A truly empowering technology, the iPod encourages in us a latent
eclecticism. As a chat-up line, ‘What music are you into?’ no
longer works, because today there’s only one realistic answer
since: ‘everything’. We’re increasingly the music
we’re ‘into’ is a far broader church, and the
deadening apartheid of musical purism is a thing of the past.
If the mental revolution symbolised in the iPod is great news
for Apple, it’s terrible news for the music business, which
for years has marketed music according to genre and age range.
You like Marvin Gaye? Then you’ll probably also like Curtis
Mayfield, the rationale goes. But the process of iPod playlisting
trashes the notion that we can be marketed to by our preference
for say, soul, rock or Peruvian nose-flute madrigals, any more
than we can be defined in a preference for one shade of colour
over another. This is mirrored in the freefall of global CD sales,
which are predicted to drop a further 8 per cent drop to 2.1bn
units this year.
In this respect, iTunes/iPod is enabling the biggest shake-up
in years of the prescriptive programming of established music distribution
channels. You get to hear what you want to hear, rather than what
the producer of Radio 1’s Chart Show, or of Songs Of Praise,
or the compiler of The Best Uzbekistani Balalaika Anthems In the
World…Ever! thinks you should be hearing.
While it’s unlikely that digital music will kill off the
market for the cherished physical artefacts of music culture – CDs,
box sets and vinyl albums with lavish artwork, sleevenotes and
extras – since we’re all hoarders at heart. But iPod’s
popularity has profited enormously from a broader shift in the
economics of music that began with Napster. The effect of the first
online peer-to-peer MP3 sharing network sensationally closed down
in 2002 and relaunched as a legal network this year are only just
being felt. Napster theoretically made every song ever written
available over a phone line, rendering any song of any age, provenance
or style as current as the latest record company single release.

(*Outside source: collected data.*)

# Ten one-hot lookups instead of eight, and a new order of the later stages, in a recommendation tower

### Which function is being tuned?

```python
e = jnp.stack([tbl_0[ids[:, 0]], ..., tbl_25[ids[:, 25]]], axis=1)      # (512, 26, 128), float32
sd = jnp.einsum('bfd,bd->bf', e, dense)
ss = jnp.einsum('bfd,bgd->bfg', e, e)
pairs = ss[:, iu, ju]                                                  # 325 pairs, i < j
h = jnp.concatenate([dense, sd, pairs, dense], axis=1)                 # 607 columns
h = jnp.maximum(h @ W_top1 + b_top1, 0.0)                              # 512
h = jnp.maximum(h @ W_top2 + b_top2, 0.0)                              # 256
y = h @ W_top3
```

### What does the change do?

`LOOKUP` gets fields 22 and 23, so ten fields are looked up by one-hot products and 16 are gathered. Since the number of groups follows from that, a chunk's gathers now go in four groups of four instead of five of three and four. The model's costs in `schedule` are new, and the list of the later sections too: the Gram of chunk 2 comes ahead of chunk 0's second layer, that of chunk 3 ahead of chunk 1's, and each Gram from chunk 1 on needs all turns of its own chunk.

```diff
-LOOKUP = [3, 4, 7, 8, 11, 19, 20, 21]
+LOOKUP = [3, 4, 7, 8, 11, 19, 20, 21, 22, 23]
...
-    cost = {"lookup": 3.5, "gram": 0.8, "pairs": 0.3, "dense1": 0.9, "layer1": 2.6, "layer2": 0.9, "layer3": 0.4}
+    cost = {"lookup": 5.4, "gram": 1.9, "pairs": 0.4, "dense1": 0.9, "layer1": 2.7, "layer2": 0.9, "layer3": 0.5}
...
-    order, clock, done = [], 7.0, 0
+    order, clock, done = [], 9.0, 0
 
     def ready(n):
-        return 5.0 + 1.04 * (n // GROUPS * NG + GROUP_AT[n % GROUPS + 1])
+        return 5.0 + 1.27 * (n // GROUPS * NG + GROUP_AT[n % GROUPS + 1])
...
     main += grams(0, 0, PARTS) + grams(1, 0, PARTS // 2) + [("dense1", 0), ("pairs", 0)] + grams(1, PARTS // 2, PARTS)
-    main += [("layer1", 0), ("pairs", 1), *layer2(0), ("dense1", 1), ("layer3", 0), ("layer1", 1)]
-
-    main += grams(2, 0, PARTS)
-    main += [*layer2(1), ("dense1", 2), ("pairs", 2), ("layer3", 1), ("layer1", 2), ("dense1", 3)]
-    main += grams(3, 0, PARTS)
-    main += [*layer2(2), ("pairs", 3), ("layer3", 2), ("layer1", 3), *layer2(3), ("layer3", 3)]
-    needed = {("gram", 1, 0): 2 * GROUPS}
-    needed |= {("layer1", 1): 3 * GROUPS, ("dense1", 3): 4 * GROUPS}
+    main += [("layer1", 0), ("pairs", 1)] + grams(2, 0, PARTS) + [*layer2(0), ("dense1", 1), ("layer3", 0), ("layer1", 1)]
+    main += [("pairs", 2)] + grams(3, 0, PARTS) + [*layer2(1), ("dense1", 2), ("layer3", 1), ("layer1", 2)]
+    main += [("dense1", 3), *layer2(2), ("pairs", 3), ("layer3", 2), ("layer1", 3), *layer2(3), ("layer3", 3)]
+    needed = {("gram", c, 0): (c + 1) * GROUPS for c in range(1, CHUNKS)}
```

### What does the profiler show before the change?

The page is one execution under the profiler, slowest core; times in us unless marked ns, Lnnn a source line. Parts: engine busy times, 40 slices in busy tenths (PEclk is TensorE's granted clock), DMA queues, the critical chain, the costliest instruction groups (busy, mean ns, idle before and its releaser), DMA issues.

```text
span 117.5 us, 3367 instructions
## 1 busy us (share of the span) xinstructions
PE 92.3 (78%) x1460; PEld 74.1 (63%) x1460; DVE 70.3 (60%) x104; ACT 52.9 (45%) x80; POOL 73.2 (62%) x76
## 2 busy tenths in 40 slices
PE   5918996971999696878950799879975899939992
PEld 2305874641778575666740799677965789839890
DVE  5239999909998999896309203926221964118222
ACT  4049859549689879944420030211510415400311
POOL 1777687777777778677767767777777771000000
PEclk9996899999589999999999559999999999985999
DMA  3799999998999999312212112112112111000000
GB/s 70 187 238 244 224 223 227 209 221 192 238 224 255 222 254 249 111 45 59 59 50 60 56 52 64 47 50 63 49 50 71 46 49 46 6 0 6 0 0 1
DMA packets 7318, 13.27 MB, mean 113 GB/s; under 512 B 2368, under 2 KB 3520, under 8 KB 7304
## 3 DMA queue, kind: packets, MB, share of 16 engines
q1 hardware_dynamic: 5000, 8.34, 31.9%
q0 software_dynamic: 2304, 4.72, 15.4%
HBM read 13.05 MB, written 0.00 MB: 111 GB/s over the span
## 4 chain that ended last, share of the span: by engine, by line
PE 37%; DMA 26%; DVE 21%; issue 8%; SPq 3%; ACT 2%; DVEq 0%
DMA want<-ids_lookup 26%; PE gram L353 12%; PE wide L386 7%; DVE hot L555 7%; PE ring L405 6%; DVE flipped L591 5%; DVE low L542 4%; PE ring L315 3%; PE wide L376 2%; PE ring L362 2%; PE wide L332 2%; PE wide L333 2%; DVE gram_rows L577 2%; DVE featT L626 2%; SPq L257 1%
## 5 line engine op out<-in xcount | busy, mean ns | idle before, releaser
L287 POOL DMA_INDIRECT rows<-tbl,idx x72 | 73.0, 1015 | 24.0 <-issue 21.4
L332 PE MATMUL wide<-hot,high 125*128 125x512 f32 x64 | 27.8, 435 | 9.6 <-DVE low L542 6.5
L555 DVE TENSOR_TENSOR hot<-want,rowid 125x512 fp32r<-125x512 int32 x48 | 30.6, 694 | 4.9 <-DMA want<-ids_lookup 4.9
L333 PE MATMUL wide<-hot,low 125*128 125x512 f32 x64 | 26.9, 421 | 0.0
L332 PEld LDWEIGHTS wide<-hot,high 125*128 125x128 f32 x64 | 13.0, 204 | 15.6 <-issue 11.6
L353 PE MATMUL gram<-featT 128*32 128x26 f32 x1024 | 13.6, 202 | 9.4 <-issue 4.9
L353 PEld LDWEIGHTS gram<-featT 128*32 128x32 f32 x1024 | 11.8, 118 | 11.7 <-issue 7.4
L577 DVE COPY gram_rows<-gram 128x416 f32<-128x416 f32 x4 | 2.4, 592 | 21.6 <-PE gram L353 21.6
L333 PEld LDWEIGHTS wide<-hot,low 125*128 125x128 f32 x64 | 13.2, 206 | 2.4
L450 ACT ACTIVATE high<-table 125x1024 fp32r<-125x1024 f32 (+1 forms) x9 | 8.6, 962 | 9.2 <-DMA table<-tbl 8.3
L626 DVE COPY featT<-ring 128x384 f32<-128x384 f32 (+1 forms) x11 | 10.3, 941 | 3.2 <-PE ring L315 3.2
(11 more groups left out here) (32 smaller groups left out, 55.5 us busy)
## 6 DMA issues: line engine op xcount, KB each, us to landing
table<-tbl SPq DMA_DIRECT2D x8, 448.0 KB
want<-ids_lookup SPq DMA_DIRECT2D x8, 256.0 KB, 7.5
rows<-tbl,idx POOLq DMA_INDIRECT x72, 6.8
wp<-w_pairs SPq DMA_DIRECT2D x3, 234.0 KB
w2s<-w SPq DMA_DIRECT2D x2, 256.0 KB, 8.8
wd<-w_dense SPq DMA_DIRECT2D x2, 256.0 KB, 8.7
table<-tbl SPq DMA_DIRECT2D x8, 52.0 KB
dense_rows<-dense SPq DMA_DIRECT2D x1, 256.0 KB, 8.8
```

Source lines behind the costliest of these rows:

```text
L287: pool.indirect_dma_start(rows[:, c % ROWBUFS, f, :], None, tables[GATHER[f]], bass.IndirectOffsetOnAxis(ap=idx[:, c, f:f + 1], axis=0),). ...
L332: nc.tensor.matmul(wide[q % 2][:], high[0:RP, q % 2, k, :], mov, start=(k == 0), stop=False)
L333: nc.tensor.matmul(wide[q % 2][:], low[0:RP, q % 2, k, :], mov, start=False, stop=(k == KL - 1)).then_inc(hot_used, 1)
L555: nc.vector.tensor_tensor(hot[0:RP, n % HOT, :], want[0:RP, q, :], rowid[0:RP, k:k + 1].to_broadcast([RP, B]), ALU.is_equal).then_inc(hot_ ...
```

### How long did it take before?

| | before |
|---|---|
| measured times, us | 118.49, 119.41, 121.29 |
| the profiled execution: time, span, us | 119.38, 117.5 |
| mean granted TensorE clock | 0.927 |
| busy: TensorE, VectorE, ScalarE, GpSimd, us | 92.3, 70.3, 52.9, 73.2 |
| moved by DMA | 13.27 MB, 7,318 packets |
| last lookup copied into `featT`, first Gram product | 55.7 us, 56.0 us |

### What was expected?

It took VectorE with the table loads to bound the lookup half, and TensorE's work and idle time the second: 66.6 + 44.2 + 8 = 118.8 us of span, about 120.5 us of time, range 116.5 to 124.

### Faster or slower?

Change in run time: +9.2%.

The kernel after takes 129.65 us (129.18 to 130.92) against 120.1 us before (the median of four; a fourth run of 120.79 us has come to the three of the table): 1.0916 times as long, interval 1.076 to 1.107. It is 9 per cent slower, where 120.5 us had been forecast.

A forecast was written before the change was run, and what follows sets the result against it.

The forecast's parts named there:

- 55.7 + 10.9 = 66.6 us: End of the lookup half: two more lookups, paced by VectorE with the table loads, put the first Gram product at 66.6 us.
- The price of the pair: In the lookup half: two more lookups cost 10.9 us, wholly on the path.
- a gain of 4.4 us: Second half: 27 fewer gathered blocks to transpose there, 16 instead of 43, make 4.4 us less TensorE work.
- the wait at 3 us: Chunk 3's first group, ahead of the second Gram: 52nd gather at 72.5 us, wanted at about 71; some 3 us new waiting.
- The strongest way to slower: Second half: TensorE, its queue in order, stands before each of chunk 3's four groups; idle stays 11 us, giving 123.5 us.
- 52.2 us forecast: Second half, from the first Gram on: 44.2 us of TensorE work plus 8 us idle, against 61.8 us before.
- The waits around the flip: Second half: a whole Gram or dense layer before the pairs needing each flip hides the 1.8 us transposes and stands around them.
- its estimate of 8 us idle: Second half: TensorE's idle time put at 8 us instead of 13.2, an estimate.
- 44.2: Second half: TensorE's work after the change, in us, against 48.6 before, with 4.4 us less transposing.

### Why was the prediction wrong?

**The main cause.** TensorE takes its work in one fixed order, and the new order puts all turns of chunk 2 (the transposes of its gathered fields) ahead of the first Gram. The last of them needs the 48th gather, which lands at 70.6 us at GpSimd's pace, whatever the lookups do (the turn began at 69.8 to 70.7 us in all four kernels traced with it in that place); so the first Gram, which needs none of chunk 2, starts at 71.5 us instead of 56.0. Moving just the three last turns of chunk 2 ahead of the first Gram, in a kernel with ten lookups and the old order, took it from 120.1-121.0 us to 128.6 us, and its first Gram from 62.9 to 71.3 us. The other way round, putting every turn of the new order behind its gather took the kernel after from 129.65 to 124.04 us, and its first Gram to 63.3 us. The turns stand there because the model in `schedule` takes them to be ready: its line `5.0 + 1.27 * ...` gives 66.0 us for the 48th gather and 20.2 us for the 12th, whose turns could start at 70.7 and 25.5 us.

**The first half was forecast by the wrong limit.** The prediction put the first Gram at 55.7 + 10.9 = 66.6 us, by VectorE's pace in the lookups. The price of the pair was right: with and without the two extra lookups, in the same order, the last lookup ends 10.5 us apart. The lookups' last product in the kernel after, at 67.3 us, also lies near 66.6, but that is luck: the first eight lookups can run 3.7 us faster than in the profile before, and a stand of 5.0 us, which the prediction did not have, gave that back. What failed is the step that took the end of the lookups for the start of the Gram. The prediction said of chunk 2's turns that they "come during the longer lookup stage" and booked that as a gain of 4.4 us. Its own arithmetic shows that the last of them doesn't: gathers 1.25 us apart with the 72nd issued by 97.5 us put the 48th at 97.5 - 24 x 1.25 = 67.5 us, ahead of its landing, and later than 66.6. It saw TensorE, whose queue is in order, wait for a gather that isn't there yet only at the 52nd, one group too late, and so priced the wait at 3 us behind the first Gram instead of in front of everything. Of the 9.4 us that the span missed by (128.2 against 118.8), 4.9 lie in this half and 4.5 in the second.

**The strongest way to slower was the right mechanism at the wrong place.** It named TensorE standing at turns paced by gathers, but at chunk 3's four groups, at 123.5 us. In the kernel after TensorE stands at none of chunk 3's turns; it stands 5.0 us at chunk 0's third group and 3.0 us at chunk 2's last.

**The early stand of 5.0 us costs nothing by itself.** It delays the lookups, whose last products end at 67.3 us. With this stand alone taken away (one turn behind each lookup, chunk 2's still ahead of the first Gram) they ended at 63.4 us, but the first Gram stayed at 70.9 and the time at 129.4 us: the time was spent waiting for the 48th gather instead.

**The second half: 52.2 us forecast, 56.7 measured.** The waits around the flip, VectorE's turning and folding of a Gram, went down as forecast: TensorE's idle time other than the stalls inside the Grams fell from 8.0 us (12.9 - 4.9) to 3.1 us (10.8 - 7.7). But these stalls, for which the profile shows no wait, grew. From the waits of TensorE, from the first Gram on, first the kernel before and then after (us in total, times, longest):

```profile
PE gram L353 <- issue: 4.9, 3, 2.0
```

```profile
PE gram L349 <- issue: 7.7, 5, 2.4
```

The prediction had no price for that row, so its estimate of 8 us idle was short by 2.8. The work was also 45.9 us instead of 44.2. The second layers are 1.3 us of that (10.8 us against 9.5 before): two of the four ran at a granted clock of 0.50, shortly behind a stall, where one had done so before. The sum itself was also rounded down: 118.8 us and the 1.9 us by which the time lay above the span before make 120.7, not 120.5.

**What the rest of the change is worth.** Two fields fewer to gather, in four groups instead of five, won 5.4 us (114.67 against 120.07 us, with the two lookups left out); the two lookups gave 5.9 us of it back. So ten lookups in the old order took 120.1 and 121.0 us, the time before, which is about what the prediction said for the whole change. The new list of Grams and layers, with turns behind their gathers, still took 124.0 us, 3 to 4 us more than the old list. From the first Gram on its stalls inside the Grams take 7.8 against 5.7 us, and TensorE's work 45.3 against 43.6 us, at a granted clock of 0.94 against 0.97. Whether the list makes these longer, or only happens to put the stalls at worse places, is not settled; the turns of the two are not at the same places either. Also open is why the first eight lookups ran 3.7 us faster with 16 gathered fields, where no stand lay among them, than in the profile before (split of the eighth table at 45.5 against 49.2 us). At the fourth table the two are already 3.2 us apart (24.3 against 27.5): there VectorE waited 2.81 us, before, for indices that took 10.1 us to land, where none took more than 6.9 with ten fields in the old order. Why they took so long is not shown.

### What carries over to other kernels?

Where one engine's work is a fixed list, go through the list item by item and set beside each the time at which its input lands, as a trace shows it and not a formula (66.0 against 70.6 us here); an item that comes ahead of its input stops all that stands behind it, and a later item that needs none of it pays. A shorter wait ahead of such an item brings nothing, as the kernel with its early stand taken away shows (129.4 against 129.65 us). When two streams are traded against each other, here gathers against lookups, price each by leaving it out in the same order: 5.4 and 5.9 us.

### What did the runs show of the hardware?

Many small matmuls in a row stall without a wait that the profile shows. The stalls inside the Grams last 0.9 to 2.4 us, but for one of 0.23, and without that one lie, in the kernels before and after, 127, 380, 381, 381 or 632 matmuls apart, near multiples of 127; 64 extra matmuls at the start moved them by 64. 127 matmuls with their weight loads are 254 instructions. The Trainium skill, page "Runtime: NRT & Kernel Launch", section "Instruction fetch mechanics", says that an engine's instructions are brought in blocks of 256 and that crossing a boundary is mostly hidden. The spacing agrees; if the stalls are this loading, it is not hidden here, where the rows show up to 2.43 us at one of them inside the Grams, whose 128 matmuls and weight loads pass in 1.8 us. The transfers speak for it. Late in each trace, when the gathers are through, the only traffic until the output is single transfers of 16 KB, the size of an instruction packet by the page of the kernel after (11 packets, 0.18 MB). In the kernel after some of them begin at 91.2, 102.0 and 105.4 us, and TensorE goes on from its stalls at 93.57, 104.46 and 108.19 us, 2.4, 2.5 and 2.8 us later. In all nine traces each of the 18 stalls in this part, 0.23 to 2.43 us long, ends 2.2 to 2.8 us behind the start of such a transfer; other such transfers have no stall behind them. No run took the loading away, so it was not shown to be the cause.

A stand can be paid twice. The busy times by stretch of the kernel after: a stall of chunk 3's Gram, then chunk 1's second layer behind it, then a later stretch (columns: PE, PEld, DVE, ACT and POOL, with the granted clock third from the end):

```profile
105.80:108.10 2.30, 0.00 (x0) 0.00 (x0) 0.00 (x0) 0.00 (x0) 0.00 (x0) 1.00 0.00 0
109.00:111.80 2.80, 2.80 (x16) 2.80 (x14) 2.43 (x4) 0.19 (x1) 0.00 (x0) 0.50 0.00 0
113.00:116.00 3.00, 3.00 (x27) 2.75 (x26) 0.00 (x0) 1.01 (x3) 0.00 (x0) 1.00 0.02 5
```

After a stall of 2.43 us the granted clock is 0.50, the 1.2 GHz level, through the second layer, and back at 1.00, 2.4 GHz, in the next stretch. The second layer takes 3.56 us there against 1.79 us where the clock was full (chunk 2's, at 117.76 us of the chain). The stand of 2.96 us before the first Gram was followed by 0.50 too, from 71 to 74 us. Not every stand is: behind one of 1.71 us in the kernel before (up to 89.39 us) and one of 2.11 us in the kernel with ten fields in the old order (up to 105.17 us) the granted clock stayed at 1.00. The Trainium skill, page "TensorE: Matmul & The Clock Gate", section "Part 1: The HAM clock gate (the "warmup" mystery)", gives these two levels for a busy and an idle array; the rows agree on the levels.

Far more importantly it positioned music as a free commodity,
instantly threatening the monopolies of the major record labels.
Other networks quickly filled Napster’s vacuum – including
Kazaa, Limewire, Gnutella and Soulseek – but neither they,
nor the record companies who catastrophically failed to respond
to the innovation of easy-to-share and easier-to-pirate MP3, have
made much money from online music. The future of flogging an effectively
free commodity to consumers with increasingly individualised and
eclectic tastes looks desperate.
Incredibly, Apple has levered a culture of piracy into hard cash,
snatching success from the music business’s failure: their
online iTunes Music Store, launched in April and designed to serve
the iTunes/iPod bundle offers 400,000 legal MP3s downloadable at
99 cents apiece, as well as spoken word content and celebrity playlists.
The US site – a European version is slated for 2004 – trounces
all competition: it traded a million MP3s in its first week, and
maintains around 1.5 million sales weekly, five times that of the
relaunched, newly legit Napster. Time Magazine duly hailed it Coolest
Invention Of The Year.
‘Forty per cent 40 of our total sales are in portable computing – on-the-go
computing is growing, and we realised very quickly people wanted
to listen to music on the go to,’ Hely explains. ‘The
easiest wasy to offer a product was to build one oursleves. This
is a new market - downloadable music, MP3 players and iTunes -
and we’re trying to pull the three together.’
None of which is to suggest that Apple’s triumvirate of
software, hardware and distribution channel is the only way to
enjoy the experience of digital music. The influential technology
newswire CNET.com recently published ‘Five Reasons Not to
Buy An iPod’, citing its expense (up to £400), low
8-hours battery life and inability to support Windows audio files.
Strong competitors are emerging - Dell’s Digital jukebox
and a raft of mobile phones promising MP3 download and playback
functions – meaning Apple may have to deliver on the rumours
of a Video iPod next year to maintain the lead.
But in its brilliantly intuitive structure enabling us to enjoy
music the way we want to enjoy it – on the go, without filler,
and in the order we choose – the iPod is almost certainly
the best. Fun, functional, stylish, unobtrusive and legal, it’s
the best working expression yet of Apple’s ‘digital
lifestyle’ theory, an example of technology that has adapted
to humans, rather than forcing humans to adapt to it.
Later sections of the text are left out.